Guides: AI and Text Mining for Searching and Screening the Literature: AntConc

Using AntConc

Using AntConc to find term frequencies

Available from http://www.laurenceanthony.net/software/antconc/

AntConc is a useful tool for finding clusters (frequency patterns of word sequences) or n-grams (sequences of n words within your corpus or document), which may be particularly useful once you have established high-frequency words for a search strategy but need to increase the precision of your search by either searching for phrases that contain those words or by establishing good collocates if you are making selections for adjacency searching.

It is best used once you have established the high-frequency words that you would like to add to your strategy: Tools such as PubReminer and Systematic Review Accelerator's Word Frequency Analysis are easy to use for that purpose as they take into account the occurrence of words but also the number of records in which those words appear, so they could be used before performing the analysis in AntConc (in fact, the Systematic Review Accelerator also identifies n-grams).
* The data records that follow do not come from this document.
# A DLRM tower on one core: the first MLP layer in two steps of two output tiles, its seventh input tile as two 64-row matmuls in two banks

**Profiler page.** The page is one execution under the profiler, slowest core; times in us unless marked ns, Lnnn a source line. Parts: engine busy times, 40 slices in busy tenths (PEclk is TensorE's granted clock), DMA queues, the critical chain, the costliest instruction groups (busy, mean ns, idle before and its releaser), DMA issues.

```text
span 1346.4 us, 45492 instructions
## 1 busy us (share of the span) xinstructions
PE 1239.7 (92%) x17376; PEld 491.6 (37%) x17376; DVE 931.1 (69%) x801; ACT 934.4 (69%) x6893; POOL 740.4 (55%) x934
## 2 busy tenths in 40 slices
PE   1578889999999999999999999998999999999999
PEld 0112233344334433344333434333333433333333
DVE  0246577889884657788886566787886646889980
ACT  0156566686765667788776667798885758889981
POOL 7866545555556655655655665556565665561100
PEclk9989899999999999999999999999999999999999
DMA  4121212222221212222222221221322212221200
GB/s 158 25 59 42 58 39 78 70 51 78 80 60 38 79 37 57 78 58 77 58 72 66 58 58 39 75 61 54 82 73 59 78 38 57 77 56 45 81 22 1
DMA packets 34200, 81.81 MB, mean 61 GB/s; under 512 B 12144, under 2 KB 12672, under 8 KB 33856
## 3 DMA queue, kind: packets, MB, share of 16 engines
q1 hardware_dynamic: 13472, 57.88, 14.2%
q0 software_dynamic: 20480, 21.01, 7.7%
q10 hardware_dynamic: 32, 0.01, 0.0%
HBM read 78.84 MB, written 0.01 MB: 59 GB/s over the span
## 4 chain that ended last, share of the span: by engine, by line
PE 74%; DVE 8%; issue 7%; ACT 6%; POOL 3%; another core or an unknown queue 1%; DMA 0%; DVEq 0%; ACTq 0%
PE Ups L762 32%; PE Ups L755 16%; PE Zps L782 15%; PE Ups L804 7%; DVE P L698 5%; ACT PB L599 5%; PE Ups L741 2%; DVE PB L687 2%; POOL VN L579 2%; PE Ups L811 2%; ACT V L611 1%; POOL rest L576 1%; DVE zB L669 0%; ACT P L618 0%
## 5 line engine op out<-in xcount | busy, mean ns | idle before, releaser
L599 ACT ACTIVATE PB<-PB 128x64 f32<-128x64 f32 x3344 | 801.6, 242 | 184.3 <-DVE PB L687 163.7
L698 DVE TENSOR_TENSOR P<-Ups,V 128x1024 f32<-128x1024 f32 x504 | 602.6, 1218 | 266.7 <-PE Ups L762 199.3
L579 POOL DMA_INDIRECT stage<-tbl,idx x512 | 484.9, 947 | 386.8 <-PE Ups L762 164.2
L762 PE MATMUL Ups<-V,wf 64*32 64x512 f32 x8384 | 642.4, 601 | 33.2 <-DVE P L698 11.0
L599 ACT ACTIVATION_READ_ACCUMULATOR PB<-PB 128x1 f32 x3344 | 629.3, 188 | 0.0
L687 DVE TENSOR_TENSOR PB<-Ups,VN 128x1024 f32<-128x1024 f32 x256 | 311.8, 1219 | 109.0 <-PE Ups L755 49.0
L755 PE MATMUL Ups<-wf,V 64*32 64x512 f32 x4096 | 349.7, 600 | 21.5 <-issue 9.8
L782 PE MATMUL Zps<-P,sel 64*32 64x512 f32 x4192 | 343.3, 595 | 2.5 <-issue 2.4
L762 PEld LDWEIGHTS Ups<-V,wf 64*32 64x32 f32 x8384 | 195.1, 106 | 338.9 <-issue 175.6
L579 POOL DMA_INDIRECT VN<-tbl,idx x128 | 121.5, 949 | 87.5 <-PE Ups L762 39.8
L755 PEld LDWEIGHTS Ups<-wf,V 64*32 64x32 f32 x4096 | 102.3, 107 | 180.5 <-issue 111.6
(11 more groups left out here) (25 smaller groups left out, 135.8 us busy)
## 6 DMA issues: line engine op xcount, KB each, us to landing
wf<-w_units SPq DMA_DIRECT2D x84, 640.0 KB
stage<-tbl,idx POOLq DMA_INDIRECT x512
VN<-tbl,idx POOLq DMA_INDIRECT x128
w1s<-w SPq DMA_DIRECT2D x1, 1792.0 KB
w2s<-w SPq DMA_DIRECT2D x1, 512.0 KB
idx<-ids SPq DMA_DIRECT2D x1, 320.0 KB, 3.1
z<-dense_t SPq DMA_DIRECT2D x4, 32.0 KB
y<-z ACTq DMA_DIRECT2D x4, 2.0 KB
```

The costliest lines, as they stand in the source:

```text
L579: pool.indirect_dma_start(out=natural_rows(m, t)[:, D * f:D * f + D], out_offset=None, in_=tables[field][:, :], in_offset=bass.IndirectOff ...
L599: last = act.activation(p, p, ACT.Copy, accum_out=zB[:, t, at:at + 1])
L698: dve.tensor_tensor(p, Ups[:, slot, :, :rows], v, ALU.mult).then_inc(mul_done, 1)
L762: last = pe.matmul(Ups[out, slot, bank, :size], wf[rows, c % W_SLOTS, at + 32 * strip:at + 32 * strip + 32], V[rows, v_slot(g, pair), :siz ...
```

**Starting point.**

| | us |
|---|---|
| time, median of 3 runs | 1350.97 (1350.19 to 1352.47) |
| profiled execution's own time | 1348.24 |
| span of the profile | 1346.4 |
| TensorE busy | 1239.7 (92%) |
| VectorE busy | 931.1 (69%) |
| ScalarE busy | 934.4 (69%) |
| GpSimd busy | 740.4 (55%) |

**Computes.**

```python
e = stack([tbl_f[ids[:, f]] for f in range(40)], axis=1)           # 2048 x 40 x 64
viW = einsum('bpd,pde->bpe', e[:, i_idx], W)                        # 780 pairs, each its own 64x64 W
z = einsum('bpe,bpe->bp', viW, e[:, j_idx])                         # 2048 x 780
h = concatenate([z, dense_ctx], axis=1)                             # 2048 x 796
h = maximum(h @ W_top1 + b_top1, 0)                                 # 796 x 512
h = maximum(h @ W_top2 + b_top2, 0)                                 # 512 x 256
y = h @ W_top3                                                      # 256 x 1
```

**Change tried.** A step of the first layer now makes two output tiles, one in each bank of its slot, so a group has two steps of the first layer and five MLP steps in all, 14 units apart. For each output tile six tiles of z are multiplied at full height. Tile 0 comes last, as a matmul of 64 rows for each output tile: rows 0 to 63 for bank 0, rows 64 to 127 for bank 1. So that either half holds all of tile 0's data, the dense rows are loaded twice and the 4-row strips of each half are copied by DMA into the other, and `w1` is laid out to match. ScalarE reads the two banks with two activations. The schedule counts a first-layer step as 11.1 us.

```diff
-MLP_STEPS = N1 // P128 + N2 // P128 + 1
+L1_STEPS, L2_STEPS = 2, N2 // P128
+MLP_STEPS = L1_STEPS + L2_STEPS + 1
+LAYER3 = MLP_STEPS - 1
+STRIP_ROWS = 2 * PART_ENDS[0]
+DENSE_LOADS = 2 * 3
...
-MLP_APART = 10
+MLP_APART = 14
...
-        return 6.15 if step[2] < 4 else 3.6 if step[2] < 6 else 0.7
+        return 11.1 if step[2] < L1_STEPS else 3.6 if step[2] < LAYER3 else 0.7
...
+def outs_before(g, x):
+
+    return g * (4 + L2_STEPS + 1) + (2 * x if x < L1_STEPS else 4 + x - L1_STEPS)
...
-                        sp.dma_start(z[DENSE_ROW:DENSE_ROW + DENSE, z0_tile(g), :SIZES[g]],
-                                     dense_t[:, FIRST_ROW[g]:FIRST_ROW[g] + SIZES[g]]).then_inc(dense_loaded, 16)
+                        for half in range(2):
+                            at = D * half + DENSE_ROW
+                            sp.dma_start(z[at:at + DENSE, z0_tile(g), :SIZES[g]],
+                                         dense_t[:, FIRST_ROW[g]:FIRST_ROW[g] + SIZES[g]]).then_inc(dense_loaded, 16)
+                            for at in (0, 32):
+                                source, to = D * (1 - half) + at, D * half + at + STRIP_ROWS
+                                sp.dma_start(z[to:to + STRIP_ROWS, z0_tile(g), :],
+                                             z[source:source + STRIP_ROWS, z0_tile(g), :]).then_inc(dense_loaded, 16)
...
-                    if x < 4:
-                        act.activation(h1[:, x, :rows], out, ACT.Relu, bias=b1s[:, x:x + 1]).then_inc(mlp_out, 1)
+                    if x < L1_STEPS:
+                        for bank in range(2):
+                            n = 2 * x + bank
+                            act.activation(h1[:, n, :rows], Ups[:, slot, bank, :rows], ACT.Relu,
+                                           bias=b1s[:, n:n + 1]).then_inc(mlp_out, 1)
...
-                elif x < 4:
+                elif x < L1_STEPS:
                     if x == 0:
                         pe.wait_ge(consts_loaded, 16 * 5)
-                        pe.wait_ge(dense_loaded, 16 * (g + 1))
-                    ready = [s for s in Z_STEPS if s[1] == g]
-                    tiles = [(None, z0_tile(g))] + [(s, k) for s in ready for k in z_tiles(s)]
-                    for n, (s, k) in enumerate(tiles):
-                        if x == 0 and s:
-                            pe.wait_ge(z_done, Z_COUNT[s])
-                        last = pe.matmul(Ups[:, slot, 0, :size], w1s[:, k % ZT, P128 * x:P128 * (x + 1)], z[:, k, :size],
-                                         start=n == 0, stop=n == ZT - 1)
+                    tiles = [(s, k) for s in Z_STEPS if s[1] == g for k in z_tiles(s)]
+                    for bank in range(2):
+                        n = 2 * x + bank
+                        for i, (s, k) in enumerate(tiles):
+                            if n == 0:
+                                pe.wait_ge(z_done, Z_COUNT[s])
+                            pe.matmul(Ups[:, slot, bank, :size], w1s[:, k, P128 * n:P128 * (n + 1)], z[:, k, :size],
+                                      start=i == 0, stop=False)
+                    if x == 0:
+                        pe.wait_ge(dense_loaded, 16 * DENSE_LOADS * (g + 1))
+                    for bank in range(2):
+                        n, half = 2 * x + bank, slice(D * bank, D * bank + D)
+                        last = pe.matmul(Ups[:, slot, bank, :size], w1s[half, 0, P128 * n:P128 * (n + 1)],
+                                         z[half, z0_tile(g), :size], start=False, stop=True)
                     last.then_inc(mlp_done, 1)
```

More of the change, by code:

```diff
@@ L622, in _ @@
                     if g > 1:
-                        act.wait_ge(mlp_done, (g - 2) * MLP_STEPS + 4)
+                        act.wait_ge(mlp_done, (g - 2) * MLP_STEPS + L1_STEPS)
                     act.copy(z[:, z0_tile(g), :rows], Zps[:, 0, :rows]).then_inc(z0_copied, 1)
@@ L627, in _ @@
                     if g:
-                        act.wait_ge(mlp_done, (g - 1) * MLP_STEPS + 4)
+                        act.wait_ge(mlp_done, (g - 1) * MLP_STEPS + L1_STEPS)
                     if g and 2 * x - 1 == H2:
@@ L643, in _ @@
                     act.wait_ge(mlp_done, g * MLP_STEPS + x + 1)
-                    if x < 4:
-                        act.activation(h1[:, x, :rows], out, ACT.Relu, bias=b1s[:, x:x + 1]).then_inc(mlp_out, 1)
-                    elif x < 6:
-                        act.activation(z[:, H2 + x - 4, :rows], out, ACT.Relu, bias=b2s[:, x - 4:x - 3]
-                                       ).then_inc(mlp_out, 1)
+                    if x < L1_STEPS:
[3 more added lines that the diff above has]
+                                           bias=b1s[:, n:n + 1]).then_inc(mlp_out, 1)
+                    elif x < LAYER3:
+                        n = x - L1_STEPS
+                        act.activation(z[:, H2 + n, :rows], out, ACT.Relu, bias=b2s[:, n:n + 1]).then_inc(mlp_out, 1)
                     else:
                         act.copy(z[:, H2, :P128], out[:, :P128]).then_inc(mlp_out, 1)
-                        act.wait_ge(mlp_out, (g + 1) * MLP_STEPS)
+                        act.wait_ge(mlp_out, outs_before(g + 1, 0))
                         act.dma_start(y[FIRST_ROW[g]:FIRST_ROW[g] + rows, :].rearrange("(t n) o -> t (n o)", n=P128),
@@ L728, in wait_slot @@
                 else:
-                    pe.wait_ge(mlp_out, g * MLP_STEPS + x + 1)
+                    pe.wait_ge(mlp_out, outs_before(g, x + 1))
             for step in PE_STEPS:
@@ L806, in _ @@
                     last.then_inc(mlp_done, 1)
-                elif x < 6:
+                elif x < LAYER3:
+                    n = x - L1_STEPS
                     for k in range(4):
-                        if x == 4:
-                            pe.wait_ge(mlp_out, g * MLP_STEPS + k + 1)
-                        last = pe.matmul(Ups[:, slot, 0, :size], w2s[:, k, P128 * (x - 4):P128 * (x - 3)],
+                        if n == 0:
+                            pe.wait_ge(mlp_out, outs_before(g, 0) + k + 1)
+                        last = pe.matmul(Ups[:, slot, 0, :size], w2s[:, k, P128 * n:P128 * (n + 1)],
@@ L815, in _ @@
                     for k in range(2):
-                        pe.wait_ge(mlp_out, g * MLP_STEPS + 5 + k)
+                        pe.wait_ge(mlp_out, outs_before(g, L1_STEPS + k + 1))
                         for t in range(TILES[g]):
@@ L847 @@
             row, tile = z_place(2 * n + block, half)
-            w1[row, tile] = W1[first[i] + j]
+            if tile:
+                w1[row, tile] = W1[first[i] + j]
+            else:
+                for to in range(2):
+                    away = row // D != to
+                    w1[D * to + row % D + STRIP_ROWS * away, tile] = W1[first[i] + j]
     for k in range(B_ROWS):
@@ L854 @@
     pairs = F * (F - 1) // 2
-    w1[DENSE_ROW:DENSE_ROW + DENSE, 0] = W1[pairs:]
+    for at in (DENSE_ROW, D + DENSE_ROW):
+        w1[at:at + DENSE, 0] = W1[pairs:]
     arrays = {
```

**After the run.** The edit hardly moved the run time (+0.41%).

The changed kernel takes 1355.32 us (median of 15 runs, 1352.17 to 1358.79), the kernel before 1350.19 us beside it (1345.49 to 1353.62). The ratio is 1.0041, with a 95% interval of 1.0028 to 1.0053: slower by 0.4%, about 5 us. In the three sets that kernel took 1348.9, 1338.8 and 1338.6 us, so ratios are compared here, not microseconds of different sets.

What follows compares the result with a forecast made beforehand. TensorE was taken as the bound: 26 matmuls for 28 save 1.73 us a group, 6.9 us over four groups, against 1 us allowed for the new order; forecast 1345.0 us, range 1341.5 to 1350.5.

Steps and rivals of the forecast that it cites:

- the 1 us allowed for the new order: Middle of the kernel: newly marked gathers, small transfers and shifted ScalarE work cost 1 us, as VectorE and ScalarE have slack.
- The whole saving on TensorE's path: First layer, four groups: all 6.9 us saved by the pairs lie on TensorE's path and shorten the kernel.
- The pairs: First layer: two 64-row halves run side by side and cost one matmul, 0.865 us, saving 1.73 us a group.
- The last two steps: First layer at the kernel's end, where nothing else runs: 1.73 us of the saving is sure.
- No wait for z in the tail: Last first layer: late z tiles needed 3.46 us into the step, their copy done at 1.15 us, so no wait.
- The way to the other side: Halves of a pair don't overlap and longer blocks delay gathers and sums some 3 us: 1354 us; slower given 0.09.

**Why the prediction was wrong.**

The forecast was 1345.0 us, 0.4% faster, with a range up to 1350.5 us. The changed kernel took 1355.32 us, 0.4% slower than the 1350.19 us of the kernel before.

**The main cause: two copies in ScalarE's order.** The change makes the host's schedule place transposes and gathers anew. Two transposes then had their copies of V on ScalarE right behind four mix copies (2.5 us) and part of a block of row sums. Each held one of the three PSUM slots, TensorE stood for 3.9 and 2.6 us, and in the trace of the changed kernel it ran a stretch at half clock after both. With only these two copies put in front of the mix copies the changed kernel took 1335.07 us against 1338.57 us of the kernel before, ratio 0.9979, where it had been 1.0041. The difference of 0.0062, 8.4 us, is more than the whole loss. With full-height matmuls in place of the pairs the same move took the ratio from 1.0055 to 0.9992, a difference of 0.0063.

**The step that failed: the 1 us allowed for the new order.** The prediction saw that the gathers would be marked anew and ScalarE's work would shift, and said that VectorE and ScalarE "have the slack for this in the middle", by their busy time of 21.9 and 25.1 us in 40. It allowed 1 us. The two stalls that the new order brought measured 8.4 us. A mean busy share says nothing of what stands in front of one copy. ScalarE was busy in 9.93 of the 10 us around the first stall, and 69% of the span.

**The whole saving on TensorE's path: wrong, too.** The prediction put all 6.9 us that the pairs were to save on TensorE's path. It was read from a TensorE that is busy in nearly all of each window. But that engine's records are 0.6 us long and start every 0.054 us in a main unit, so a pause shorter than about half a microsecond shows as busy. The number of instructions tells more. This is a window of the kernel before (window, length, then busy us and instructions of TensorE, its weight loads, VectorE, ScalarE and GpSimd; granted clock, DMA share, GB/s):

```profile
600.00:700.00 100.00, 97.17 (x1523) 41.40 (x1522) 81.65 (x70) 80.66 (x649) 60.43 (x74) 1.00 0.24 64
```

The corpus or file containing relevant bibliographic records can then be opened in AntConc for text mining, and some authors suggest separately analyzing titles then abstracts, and setting different cutoffs for inclusion (less strict for titles, stricter for abstracts). Stopword lists and lemma lists can also be added to the tool, for example, PubMed's list of 132 stopwords. Many such lists exist for reuse on the internet and the choice depends on the context of the search.

Note

One issue that can be overcome with some scripting is the fact that groups of bibliographic records are usually exported in one file, whereas ideally individual bibliographic records should be imported into AntConc as individual documents (one per record) within a corpus.